→ **YOUR ASSIGNMENT**: Across the records that follow, how many lines contain the string "MATMUL"? Answer with the number only.

→ **RECORDS**:
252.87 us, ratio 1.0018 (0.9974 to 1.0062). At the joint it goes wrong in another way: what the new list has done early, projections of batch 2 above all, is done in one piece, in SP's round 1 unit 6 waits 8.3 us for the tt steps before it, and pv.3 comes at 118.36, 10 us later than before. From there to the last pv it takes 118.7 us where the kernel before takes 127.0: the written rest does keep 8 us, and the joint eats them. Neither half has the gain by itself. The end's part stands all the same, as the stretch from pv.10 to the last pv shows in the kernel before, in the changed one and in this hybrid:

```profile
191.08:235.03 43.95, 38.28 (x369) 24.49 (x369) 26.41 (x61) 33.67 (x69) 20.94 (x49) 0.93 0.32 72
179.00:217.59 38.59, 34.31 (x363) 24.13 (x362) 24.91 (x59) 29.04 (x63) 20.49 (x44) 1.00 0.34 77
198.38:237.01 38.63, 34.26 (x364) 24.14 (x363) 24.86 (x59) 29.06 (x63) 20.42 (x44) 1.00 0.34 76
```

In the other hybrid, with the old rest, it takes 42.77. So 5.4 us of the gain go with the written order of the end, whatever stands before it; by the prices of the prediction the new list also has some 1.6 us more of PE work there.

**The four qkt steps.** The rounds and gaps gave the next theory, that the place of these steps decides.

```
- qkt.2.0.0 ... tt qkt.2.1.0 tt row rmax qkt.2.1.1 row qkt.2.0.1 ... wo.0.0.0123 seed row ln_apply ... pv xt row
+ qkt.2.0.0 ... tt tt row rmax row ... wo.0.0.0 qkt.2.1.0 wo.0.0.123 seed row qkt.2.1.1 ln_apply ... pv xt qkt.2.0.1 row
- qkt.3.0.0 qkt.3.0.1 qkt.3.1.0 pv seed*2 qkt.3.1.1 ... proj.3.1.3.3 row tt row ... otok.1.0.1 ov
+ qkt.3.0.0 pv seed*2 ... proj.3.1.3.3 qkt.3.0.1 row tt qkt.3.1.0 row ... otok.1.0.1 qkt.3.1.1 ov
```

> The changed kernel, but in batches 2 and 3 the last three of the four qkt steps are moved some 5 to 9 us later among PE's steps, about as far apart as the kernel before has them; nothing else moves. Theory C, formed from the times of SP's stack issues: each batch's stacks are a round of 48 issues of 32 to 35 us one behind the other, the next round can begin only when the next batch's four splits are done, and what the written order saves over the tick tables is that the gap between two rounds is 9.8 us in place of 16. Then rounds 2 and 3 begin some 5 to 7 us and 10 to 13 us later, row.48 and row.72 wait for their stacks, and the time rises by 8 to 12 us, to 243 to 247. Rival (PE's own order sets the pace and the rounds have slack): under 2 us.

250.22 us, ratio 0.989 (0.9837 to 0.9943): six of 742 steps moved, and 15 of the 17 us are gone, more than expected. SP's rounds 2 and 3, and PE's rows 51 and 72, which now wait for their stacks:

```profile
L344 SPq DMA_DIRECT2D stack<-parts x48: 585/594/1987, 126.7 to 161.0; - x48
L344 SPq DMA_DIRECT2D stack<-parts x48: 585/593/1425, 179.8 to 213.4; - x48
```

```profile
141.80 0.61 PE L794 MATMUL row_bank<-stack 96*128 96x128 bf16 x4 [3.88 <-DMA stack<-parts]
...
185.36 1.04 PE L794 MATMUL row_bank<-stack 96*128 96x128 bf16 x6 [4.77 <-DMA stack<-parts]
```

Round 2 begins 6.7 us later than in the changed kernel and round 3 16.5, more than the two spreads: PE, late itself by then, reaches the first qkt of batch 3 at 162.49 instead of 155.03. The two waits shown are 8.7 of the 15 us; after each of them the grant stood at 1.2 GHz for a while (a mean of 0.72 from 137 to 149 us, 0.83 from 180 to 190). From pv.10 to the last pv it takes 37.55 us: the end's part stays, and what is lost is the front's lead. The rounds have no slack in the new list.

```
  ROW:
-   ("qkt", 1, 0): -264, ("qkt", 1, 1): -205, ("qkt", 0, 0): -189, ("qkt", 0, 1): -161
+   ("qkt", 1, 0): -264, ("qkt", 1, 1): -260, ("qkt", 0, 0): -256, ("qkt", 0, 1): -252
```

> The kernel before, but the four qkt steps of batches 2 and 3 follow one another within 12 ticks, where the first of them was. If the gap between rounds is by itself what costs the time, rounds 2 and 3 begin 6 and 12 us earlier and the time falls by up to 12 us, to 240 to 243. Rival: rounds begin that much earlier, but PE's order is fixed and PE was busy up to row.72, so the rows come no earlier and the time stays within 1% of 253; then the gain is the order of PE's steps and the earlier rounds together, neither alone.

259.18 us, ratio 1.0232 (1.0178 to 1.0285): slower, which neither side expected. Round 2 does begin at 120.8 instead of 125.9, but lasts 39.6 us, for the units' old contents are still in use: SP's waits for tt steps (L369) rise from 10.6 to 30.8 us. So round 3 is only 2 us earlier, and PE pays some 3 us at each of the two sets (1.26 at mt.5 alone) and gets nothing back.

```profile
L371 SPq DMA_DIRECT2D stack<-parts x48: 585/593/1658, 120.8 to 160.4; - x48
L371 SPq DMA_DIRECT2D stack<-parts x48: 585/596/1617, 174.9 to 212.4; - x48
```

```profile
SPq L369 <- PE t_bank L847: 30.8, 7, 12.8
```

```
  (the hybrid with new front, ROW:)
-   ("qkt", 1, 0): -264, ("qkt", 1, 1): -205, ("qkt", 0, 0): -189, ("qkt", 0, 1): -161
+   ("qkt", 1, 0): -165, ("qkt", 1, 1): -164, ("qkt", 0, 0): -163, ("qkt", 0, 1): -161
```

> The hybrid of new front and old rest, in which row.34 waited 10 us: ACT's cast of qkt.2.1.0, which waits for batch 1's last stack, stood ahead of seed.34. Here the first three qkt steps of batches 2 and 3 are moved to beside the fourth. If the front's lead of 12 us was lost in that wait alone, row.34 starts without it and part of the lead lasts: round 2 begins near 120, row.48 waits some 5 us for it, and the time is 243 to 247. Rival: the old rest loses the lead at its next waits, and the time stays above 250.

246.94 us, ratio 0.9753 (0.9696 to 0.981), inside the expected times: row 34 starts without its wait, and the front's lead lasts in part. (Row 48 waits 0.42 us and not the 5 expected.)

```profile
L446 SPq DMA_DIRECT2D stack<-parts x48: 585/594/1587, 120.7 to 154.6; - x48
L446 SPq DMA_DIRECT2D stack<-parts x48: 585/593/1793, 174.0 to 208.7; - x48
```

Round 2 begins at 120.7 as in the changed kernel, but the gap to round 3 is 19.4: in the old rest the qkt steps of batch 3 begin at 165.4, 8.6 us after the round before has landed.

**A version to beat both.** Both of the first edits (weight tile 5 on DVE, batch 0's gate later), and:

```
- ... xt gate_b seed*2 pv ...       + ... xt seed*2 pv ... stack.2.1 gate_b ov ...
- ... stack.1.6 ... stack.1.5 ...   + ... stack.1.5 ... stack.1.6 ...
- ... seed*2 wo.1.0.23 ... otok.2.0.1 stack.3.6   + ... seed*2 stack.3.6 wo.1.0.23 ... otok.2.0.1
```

→ **EXPECTED ANSWER**: 2